Apple and Tesla announced their stock split, what does that mean to you as an investor? — Joney Talks!

Jonathan Verhaeghe
5 min readAug 13, 2020

Is this a reason enough to buy Apple or Tesla shares?

Apple announced their 4 for 1 stock split last week and as I started to write about it, Tesla announced their 5 for 1 stock split as of this Tuesday as well! Perfect, let’s kill those 2 birds in one blog post!

What is a Stock split?

The finance world likes to have its own jargon (think of IPOs, hedge funds, tax-deferred accounts, credit default swaps,…you name it) and to the outsider it can sound so complicated while in reality most of the terms can be explained in simple terms to the common man (you and me).
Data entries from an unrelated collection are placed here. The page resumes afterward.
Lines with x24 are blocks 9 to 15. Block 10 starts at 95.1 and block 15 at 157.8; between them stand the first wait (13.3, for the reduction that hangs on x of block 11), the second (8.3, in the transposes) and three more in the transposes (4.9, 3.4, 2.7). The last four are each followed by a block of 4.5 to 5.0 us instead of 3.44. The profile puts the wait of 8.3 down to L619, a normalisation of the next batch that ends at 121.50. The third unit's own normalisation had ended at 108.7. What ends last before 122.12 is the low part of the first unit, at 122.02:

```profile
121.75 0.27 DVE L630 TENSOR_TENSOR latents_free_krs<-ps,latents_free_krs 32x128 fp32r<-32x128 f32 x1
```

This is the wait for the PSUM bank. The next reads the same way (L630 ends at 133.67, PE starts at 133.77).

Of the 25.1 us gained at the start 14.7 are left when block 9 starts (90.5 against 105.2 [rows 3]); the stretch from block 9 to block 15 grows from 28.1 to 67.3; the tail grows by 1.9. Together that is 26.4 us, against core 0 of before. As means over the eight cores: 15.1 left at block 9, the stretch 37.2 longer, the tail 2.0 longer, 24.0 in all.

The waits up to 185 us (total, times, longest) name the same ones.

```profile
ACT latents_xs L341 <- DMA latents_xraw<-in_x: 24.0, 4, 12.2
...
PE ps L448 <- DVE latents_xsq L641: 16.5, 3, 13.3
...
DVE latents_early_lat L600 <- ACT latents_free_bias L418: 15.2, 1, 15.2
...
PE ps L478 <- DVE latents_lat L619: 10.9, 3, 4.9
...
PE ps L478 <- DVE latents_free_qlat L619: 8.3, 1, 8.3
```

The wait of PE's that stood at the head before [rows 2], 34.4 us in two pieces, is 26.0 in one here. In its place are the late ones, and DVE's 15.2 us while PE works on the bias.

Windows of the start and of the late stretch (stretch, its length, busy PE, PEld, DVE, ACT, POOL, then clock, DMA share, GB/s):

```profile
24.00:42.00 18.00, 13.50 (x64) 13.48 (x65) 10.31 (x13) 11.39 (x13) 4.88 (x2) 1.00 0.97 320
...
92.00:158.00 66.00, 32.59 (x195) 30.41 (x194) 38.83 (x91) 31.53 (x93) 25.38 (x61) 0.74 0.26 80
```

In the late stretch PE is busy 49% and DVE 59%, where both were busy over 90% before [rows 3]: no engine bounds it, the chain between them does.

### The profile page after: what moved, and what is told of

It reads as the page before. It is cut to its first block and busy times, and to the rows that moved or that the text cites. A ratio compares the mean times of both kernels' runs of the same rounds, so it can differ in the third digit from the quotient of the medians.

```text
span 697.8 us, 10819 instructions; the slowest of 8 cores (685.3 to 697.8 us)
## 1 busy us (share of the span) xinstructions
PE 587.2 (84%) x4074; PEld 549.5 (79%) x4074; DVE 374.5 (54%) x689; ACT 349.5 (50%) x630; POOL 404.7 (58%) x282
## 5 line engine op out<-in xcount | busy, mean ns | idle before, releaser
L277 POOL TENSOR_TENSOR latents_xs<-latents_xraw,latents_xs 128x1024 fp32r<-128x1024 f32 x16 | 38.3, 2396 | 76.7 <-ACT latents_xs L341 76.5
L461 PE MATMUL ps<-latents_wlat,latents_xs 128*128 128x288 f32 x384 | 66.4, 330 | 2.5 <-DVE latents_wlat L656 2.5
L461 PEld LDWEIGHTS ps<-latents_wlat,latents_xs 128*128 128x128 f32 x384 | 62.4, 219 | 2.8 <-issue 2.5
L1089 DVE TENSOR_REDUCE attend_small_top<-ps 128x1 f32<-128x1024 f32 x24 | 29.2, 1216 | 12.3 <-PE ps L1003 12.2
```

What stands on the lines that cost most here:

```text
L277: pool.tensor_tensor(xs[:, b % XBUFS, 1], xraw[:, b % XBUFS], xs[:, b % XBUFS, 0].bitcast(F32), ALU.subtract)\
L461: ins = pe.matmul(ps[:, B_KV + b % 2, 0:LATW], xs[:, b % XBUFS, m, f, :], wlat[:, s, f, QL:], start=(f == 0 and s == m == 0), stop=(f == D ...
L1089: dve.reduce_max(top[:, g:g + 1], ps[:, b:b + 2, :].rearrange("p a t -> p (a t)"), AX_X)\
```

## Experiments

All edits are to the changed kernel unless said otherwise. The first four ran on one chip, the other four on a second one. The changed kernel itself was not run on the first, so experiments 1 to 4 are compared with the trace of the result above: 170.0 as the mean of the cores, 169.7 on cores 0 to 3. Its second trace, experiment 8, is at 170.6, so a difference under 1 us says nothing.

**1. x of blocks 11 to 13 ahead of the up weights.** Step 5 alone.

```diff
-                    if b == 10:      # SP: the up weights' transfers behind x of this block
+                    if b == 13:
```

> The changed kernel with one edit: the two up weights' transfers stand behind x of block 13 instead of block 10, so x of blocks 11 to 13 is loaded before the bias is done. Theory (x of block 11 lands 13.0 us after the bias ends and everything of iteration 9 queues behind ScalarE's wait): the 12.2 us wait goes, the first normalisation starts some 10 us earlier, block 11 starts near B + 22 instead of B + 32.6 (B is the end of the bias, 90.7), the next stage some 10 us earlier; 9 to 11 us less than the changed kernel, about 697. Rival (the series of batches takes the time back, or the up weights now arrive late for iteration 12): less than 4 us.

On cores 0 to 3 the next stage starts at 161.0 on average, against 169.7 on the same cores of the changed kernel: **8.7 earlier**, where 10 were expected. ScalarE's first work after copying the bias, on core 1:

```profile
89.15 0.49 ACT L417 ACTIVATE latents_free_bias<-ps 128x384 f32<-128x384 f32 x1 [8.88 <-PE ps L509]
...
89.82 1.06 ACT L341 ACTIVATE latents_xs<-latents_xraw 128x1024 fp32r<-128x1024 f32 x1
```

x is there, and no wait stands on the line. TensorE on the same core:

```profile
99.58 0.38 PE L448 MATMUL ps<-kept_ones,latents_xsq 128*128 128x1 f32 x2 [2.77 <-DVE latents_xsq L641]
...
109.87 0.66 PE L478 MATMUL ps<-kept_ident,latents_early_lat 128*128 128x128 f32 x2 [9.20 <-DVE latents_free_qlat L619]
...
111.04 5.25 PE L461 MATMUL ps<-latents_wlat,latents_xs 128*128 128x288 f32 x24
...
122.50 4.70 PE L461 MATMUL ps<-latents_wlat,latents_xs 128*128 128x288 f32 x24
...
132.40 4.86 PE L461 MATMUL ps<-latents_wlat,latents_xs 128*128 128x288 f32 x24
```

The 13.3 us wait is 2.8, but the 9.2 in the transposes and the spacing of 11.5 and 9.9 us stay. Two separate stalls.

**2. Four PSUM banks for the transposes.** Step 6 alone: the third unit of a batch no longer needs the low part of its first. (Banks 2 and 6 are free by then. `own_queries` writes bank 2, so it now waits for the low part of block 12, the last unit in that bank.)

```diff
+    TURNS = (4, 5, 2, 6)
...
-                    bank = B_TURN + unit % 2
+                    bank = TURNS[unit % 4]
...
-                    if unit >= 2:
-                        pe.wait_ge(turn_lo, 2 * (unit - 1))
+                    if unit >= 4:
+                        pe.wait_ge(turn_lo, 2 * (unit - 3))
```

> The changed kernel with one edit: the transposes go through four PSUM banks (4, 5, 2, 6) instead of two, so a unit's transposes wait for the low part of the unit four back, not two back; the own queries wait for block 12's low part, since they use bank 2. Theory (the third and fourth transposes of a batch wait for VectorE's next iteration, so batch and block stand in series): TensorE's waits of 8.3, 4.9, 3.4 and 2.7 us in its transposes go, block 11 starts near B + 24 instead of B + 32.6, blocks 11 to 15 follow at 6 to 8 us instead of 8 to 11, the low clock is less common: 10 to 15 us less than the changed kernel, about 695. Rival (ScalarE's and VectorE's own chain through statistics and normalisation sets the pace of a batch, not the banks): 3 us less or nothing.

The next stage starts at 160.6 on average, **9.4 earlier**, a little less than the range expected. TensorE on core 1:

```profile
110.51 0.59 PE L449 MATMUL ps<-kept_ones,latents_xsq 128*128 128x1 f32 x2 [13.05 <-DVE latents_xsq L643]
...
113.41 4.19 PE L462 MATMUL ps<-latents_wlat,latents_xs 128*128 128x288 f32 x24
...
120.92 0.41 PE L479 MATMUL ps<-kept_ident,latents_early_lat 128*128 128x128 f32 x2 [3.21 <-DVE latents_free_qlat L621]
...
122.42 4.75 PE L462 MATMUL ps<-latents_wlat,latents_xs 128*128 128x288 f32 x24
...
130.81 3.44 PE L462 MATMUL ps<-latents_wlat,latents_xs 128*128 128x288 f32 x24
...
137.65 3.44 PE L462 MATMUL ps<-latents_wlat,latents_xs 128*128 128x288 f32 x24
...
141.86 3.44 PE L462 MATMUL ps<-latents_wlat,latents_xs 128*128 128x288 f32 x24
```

So what is a stock split to start with?

A stock split happens when a publicly listed company such as Apple and Tesla decide to increase the numbers of shares outstanding. In the case Apple, the 4 for 1 means that Apple shareholders will obtain 3 additional shares per owned share (making that 4 shares instead of 1) and in the case of Tesla, 4 additional shares per owned share (so 5 instead of 1).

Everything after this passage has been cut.